Canberra Metro will construct and operate stage one of Canberra’s light rail from Gungahlin to the City.

“Canberra Metro’s proposal offers an innovative and world-class solution that will deliver better transport for Canberra,” Andrew said.

“The quality and breadth of the bid responses reflects the stature of this project and the appetite of the international infrastructure community to help redefine our city and further improve its liveability.

Simon said the winning consortium, comprising of Pacific Partnerships, CPB Contractors, John Holland, Mitsubishi Corporation, Aberdeen Infrastructure Investments, Deutsche Bahn International and CAF has a proven track record of transport construction and operation both within Australia and overseas.

“Between them they will deliver on 12km of light rail track, 13 stops, 14 light rail vehicles, a depot and 20 years of operation and maintenance,” Simon said.

“Light rail will operate from as early as 6am and up to 1am with services every 6 minutes during peak times. It will integrate with buses and other forms of transport to provide an efficient service that will change the way Canberrans move around their city.

“While the final cost will be confirmed when contracts are signed, the capital cost included in the winning bid is $698 million, with a variance of 5 per cent depending on contract negotiations and changes in market conditions between now and contract closure.

“Additionally, Canberra Metro will complete construction in late 2018 and begin operations in early 2019. This is sooner than previous estimates and means less disruption for Canberrans and faster access to the transformational effects of this city changing project.

“Importantly, as Northbourne Avenue and the Federal Highway are the entry to the national capital, the removal and replacement of trees will be staged to minimise the visual impact. The staged approach will mean that as sections of trees are removed, and replaced with 4m tall plantings, there will only be periods of 3-4 months where each section will be without trees.

“Critics of light rail have said that we wouldn’t be able to deliver this project for less than a billion dollars but by selecting a bid that will deliver the project under our projected budget and ahead of our projected timeframes we have proven that our business case was conservative in its estimates.

“While the project’s opponents claim that this is the only priority for the ACT Government it is an important but affordable investment for this city’s future.
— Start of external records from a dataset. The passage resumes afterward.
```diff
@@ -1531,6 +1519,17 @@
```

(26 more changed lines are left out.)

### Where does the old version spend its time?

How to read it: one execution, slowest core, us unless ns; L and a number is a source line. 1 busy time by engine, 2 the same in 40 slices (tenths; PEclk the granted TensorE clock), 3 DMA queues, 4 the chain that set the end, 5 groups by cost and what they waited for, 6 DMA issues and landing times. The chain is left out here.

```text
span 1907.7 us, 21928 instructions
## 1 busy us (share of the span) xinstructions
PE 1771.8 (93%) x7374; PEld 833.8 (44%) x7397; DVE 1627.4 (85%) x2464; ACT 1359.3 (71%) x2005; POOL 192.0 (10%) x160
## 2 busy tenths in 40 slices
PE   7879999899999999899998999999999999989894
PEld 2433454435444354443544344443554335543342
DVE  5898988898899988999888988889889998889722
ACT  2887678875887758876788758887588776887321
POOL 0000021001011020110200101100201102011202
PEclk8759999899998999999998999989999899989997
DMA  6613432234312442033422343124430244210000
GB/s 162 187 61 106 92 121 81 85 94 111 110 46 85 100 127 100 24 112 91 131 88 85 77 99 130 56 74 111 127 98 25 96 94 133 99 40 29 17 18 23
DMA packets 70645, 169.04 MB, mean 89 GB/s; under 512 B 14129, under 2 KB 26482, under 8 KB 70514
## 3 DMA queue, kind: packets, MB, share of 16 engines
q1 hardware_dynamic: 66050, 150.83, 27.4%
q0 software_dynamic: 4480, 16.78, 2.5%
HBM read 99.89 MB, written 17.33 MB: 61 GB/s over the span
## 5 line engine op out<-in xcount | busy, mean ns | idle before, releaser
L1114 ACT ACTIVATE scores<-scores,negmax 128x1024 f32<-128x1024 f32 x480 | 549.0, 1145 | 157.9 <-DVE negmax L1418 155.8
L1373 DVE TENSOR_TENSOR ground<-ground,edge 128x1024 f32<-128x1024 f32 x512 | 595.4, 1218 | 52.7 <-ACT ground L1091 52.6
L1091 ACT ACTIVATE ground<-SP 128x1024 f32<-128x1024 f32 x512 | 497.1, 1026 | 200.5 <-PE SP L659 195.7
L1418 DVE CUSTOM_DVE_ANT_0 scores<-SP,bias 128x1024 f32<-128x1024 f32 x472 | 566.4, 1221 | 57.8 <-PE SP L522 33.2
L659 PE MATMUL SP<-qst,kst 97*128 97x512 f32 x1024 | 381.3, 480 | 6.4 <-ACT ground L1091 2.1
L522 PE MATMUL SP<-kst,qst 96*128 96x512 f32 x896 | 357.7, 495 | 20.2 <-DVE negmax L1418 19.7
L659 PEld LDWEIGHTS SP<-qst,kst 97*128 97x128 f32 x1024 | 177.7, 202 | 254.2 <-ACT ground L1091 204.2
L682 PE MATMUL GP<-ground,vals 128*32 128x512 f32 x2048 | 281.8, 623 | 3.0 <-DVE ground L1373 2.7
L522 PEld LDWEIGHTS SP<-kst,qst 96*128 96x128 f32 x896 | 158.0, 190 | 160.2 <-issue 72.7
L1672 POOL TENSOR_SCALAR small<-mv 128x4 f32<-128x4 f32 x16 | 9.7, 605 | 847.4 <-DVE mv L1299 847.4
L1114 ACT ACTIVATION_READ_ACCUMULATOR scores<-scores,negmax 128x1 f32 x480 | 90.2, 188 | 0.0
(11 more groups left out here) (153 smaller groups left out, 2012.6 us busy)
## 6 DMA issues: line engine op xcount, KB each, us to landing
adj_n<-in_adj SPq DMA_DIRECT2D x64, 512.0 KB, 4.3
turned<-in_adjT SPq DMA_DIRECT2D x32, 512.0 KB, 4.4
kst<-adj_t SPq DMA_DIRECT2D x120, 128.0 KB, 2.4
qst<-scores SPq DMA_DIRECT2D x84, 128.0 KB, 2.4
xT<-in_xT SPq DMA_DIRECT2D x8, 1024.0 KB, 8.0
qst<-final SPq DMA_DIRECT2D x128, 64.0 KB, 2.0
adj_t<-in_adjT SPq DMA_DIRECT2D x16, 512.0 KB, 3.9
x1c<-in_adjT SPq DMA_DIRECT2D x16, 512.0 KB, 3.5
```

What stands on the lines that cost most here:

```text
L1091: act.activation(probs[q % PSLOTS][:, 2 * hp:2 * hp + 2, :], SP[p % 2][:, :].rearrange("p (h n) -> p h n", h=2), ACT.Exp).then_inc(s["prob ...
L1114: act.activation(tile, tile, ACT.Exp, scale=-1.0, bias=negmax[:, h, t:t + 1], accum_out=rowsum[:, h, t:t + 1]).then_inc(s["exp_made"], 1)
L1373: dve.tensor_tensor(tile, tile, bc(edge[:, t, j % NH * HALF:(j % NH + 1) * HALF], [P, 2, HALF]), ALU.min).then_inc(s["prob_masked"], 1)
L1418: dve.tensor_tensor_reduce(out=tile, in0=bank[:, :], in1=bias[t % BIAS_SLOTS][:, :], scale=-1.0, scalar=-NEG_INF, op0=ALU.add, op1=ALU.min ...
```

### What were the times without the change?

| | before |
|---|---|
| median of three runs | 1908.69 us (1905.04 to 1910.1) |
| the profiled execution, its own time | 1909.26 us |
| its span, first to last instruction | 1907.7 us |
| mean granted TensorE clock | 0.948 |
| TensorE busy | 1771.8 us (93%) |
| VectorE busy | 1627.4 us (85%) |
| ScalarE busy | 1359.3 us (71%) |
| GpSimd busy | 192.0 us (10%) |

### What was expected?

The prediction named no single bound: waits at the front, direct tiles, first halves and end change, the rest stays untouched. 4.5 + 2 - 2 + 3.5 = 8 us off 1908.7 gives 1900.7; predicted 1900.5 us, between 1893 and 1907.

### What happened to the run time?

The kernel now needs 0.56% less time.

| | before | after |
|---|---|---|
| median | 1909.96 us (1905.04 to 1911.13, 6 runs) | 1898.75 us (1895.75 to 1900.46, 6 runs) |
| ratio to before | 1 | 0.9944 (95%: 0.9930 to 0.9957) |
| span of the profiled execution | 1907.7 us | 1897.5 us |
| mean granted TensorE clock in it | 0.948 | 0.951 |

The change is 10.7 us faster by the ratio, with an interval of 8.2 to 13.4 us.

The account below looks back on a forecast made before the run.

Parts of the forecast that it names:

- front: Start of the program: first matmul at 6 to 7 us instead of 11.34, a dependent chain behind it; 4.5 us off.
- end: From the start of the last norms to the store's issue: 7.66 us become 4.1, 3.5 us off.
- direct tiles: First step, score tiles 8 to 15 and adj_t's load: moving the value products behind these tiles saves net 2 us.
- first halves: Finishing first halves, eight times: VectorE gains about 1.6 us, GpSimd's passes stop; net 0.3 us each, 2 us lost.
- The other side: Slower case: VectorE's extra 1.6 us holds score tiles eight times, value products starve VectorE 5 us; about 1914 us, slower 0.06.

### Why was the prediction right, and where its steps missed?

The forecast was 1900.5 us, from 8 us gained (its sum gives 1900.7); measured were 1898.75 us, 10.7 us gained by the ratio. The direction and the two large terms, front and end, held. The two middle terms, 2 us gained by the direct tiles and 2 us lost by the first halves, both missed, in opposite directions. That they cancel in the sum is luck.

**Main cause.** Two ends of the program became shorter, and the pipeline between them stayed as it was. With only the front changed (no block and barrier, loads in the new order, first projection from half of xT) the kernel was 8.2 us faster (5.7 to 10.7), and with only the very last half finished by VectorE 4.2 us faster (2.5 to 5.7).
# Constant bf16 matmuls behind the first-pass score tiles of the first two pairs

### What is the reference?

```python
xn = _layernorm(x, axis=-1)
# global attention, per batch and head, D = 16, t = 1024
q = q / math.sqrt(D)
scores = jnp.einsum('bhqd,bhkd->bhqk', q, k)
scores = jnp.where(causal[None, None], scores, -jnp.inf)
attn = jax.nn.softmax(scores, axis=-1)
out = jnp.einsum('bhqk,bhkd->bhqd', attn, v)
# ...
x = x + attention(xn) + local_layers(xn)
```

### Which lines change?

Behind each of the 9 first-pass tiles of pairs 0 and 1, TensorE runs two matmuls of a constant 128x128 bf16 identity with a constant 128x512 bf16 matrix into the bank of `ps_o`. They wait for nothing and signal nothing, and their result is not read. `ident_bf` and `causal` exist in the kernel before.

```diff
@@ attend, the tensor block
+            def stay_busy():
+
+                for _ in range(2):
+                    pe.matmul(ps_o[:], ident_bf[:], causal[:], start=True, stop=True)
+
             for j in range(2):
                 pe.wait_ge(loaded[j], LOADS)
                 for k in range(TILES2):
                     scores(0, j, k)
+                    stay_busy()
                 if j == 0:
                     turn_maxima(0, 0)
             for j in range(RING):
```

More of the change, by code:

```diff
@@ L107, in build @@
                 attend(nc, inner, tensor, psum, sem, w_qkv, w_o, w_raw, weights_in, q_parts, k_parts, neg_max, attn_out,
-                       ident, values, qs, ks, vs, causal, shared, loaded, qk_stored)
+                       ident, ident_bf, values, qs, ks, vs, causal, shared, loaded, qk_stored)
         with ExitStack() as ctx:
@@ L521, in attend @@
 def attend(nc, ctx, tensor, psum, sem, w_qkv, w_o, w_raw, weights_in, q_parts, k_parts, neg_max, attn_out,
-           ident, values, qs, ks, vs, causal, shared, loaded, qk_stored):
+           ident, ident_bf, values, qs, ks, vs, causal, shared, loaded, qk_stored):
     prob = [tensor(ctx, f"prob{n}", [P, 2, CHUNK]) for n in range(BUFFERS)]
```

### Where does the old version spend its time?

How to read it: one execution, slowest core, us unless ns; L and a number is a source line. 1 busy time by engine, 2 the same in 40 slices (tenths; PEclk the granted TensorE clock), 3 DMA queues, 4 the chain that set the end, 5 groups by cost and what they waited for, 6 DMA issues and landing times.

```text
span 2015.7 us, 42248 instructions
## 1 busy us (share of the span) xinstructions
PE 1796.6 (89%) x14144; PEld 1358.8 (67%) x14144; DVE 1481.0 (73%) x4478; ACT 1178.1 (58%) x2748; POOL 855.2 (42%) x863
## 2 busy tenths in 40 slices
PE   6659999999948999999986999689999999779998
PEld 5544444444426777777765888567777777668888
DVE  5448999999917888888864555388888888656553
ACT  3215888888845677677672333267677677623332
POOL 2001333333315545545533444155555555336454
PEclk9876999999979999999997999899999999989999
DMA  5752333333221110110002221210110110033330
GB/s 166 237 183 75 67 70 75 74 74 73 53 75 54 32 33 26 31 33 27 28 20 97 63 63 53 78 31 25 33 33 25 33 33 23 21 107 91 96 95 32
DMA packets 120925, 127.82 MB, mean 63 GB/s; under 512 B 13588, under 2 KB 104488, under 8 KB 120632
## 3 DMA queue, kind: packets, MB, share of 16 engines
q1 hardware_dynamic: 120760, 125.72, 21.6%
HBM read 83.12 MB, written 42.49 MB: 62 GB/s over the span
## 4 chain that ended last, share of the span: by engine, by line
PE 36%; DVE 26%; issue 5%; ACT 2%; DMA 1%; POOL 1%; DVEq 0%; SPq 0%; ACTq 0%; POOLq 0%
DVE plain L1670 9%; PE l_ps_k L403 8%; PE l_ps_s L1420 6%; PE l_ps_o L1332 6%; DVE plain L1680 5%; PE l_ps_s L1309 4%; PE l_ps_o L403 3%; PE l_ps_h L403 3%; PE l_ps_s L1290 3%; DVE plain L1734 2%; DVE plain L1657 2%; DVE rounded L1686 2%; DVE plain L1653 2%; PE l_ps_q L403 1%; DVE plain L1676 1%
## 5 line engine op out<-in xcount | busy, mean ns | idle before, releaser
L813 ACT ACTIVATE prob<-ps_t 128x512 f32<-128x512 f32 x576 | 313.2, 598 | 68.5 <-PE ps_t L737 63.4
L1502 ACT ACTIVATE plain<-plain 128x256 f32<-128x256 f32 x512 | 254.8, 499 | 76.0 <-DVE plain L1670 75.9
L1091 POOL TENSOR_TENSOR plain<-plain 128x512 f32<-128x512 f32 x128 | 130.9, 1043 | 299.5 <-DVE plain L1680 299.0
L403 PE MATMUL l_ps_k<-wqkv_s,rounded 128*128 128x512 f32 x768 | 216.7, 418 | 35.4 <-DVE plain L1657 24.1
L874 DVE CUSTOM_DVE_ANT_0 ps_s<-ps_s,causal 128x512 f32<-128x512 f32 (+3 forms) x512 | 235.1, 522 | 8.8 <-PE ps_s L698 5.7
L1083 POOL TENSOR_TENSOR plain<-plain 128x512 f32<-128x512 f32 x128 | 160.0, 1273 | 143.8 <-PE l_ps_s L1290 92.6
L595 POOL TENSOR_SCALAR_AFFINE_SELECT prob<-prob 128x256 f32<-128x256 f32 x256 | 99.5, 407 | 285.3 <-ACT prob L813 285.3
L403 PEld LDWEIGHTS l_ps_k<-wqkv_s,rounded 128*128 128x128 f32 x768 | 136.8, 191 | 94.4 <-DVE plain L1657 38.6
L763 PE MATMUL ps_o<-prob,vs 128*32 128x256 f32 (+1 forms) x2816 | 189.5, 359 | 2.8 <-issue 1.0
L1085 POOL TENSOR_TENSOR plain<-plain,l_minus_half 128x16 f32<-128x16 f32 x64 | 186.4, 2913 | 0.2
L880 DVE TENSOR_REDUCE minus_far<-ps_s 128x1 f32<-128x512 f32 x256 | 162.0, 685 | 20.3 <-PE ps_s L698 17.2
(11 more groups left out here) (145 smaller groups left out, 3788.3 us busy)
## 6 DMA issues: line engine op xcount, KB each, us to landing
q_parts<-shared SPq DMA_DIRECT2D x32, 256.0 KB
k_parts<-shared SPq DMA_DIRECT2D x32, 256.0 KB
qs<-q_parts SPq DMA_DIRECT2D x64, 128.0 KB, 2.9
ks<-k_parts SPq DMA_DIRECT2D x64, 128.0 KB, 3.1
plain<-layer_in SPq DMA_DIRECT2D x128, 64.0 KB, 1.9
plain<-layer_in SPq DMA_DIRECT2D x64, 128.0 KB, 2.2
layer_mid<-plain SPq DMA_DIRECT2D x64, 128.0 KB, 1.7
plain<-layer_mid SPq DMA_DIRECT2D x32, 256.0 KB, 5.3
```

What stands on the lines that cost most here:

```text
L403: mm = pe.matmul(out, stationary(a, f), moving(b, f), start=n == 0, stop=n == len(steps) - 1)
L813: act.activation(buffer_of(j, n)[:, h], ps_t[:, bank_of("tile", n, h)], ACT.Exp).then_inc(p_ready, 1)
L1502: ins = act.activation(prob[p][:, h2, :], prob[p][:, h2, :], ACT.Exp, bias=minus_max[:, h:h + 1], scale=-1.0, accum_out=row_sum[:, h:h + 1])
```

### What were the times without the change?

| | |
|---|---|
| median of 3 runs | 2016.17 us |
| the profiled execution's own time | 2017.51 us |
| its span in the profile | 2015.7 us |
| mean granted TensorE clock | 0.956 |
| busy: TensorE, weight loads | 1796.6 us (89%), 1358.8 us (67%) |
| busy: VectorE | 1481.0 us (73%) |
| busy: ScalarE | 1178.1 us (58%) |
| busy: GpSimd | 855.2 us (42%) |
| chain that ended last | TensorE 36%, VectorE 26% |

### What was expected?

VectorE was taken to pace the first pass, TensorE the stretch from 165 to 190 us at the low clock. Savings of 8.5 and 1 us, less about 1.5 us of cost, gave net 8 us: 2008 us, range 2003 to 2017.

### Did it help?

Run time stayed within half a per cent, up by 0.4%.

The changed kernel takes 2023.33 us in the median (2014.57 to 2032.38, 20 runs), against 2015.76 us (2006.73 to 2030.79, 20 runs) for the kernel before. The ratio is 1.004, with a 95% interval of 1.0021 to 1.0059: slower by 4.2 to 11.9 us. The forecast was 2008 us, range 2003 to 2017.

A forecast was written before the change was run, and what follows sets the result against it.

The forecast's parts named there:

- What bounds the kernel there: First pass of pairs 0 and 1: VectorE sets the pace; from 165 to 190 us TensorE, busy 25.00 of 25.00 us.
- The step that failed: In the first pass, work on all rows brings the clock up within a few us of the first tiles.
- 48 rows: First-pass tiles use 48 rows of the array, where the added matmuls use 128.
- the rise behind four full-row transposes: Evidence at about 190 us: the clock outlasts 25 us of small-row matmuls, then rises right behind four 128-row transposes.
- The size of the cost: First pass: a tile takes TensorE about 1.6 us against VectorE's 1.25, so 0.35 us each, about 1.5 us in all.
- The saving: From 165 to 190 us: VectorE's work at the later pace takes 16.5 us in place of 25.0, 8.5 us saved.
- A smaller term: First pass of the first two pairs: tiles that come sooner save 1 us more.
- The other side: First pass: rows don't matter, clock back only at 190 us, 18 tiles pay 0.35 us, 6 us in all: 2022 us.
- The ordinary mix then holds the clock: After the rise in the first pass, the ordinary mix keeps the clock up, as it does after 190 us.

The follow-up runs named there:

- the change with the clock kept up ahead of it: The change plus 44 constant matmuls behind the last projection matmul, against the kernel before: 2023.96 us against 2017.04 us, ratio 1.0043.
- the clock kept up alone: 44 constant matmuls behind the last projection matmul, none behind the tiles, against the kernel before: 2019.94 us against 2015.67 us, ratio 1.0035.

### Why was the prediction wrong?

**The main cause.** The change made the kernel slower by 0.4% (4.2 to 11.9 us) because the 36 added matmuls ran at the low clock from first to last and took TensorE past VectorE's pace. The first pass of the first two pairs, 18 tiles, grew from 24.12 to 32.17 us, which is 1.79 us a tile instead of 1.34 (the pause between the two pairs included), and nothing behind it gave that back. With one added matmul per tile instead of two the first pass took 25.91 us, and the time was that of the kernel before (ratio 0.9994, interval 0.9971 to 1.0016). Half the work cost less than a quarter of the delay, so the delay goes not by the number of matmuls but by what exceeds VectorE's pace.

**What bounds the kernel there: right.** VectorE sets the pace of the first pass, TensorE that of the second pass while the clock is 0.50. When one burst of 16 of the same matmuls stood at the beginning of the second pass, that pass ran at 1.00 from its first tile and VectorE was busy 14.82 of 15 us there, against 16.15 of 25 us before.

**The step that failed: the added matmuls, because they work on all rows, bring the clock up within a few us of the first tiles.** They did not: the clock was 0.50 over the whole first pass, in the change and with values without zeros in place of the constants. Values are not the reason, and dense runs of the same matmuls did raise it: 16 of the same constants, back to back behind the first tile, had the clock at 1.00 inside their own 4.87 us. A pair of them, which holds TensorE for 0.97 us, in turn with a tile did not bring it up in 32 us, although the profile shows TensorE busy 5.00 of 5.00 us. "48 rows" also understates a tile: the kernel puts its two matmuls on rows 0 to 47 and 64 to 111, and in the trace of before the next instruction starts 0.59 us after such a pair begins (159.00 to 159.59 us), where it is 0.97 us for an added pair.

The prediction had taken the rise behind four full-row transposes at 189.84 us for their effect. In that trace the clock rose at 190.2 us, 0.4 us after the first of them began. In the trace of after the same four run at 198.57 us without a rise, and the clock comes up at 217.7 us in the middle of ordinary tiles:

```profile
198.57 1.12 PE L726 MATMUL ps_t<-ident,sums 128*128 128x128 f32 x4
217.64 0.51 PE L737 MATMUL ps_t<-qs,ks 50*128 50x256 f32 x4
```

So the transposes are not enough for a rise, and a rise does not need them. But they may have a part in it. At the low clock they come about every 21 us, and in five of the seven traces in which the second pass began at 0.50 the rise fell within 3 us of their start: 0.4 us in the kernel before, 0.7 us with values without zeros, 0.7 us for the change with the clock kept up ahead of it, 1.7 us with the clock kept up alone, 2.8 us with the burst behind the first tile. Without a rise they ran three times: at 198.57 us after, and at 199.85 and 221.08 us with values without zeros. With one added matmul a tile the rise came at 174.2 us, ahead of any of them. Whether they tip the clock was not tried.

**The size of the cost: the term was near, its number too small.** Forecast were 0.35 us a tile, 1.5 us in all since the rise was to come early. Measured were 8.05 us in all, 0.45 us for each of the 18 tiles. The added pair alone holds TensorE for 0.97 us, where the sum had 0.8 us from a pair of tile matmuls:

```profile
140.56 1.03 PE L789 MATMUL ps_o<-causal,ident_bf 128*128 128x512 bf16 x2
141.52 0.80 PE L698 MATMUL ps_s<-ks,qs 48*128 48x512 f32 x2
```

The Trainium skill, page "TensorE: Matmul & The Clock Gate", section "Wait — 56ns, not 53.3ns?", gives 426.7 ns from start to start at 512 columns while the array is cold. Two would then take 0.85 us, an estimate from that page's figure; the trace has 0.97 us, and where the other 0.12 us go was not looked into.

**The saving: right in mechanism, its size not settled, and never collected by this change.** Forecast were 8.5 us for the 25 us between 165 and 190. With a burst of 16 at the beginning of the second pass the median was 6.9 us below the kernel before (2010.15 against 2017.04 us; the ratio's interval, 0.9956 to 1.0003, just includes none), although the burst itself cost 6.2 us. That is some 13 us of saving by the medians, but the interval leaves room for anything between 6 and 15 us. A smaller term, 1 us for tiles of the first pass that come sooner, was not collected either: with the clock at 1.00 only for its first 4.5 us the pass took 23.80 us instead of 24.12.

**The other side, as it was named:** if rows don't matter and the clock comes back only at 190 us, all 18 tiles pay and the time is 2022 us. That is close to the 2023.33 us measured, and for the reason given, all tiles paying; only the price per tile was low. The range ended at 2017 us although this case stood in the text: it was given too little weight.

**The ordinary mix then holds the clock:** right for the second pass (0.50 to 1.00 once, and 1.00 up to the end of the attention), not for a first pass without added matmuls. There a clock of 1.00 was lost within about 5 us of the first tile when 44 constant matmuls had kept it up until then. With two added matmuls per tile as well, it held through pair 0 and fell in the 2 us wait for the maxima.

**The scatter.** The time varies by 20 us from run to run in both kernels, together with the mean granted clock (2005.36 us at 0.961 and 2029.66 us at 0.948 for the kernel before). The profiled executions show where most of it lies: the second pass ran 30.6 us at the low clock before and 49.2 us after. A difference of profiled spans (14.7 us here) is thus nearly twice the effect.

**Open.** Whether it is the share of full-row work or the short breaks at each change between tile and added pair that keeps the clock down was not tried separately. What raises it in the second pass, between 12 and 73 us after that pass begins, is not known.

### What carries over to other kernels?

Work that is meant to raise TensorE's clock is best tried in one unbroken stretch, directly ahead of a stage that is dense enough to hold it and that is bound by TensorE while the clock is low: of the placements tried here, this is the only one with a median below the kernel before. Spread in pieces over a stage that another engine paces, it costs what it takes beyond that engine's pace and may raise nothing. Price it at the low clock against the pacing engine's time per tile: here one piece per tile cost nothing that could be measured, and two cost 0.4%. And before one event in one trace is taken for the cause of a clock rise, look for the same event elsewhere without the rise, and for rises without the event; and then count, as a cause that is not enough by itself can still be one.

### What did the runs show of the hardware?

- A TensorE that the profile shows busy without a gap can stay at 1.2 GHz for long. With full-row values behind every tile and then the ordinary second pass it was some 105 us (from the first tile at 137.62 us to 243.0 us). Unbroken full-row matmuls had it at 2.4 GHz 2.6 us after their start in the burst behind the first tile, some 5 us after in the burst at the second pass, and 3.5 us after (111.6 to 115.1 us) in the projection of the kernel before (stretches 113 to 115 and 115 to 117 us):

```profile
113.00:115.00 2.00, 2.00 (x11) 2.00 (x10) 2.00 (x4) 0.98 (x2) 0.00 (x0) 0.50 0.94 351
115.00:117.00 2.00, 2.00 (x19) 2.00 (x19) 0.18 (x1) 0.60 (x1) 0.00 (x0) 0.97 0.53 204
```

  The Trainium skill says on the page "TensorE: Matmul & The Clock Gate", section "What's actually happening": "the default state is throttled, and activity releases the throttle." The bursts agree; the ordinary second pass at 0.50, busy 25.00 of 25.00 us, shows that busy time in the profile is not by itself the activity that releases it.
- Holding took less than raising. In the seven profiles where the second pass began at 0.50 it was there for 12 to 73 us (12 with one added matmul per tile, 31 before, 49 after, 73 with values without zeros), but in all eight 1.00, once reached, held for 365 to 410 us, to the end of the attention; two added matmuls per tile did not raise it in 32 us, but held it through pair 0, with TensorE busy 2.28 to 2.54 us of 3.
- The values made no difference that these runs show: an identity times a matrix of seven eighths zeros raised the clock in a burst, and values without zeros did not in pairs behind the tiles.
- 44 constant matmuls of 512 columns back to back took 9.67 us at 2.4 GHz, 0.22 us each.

In the context of total ACT Government outlays, this project will account for less than one per cent of the government’s expenditure over the life of the PPP. Over the same period, the ACT Government will outlay 34 times as much on health and 25 times as much on education.”

Andrew Barr said a decision on a possible extension to Russell will be made this year as discussions continue with the Federal Government.

“The Australian Government has shown its commitment to partnering with states and territories to deliver quality transport infrastructure through the Prime Minister’s cities agenda,” Andrew said.

“This is demonstrated through his investment in stage 2 of the Gold Coast light rail and through the asset recycling initiative.

“I met with the Prime Minister late last year and following the meeting he has invited the ACT Government to seek federal funding for the Russell extension.

“We see the Russell extension as an excellent example of the Prime Minister’s cities agenda and recognise the Australian Government is a major stakeholder in the project as the largest employer and land holder in the corridor.

“This is why we are actively considering the option of a Russell extension and seek to partner with our Commonwealth counterparts to realise this vision.”

UPDATE: The Liberals’ Alistair Coe has issued a statement of his displeasure:

The disrespect Andrew Barr and ACT Labor have for Canberrans is disgraceful as the government commits to a light rail tenderer without a mandate, Shadow Minister for Transport Alistair Coe said today.

“Andrew Barr is squandering taxpayers’ money without giving them an opportunity to have a say on how it should be spent,” Mr Coe said.

“Light rail is deeply unpopular in Canberra, but again today we see Andrew Barr is more interested in his own grandeur than providing responsible government for the ACT.

“Serious questions remain about the rate of finance, repayment information, the scope of the works and the government’s contribution to construction.

“Also, the fact that the government plans to begin construction just months before the election demonstrates it doesn’t take democracy seriously.

“I again call on the Barr government to do the right thing and delay the light project until after the 2016 Election so Canberrans can decide how their money is spent,” Mr Coe concluded.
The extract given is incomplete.